A Universal Library

Google is busy building it, scanning books and scaring publishers off their pants. An article at Speigel:

The little Google search window would be the gateway to the content of the 32 million books, 750 million articles, 25 million songs, 500 million images, 500,000 films, 3 million television programs and 100 billion public Web pages that Wired writer Kevin Kelly estimates humanity has published since the days of Sumerian clay tablets. To store all of this gigantic volume of data -- estimated at 50 petabytes -- would still require a building the size of a small town's library, Kelly wrote in a 2006 article for the New York Times. But in the future, all of that knowledge will be only a mouse click away -- and will fit on a single iPod.

The practical aspect of the system would be that millions of Internet users could achieve what a handful of librarians would never manage -- the networking of book information through links and tags on the Internet. This digital library would be a giant collection of relationships, in which anyone could communicate with anyone else, and in which books could be disassembled into their components, linked to one another, reassembled, marked, analyzed, referenced and criticized.

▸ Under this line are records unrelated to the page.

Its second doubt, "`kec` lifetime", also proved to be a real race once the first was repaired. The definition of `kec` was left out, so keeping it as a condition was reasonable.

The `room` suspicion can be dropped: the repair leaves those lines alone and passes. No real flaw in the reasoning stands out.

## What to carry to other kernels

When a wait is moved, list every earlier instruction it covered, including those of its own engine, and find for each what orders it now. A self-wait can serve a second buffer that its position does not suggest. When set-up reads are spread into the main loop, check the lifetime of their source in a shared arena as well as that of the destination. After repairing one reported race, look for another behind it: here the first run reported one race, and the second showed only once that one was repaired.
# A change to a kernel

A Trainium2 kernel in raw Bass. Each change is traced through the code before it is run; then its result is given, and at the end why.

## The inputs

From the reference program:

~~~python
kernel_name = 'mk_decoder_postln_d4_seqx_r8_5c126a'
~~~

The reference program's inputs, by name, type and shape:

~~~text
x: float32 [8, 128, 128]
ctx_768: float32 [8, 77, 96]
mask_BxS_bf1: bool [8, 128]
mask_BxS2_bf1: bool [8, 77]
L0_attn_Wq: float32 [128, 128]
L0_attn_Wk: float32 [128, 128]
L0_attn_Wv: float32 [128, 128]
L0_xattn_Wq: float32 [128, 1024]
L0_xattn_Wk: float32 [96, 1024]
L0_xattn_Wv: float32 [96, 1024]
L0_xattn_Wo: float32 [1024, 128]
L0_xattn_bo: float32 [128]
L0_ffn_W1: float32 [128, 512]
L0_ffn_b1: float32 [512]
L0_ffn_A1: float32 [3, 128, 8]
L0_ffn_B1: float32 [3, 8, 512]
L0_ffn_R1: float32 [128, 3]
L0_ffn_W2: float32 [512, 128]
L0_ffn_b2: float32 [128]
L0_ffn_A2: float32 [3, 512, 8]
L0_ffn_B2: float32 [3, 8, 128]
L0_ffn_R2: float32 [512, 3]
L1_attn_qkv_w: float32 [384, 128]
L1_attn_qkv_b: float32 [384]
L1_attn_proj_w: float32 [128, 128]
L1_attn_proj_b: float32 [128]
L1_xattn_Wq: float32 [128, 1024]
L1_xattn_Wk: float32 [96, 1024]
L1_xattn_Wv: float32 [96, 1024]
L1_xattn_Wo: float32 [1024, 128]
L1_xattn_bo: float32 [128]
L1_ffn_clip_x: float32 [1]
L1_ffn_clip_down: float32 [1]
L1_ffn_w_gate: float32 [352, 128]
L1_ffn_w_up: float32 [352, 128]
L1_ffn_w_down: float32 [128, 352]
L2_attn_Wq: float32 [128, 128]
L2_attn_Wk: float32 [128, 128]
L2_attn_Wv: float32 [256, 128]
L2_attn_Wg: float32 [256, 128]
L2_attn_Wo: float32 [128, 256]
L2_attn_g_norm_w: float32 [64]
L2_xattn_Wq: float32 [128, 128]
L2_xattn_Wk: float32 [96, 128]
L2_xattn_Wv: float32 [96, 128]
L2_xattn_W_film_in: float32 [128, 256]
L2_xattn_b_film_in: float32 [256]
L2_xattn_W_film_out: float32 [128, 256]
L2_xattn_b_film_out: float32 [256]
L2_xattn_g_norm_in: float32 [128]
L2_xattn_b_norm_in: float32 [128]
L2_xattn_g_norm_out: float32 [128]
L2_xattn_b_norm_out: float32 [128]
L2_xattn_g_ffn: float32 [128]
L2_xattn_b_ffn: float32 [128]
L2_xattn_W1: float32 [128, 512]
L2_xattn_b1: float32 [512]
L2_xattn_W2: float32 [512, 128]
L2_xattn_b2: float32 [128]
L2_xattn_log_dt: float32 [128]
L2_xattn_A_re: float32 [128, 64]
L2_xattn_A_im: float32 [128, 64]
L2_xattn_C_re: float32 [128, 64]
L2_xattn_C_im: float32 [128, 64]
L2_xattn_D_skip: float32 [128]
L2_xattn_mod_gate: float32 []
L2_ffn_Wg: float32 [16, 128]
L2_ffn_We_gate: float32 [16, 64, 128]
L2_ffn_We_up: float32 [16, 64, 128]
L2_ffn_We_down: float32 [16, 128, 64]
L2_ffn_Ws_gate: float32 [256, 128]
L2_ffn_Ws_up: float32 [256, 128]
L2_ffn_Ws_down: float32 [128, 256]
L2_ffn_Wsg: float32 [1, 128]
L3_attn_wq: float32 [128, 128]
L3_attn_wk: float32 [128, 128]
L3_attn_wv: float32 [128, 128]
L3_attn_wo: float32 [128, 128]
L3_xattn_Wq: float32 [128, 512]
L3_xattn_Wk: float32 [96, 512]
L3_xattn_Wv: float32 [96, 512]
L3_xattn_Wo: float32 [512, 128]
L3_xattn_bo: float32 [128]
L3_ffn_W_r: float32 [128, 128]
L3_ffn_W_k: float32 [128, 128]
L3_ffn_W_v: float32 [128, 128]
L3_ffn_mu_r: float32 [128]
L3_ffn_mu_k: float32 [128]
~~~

But the system could also turn into an indiscriminate jumble of information. Instead of leading us into enlightenment, the random barrage of data could end in digital decadence, or what Friedrich Nietzsche called the "anarchy of atoms." In "The Case of Wagner," Nietzsche criticized the "literary decadence" of his day: "The word becomes sovereign and leaps out of the sentence, the sentence reaches out and obscures the meaning of the page, and the page gains life at the expense of the whole." The whole, Nietzsche complained, is no longer a whole. His words sound like a foreshadowing of hypertext on the Internet.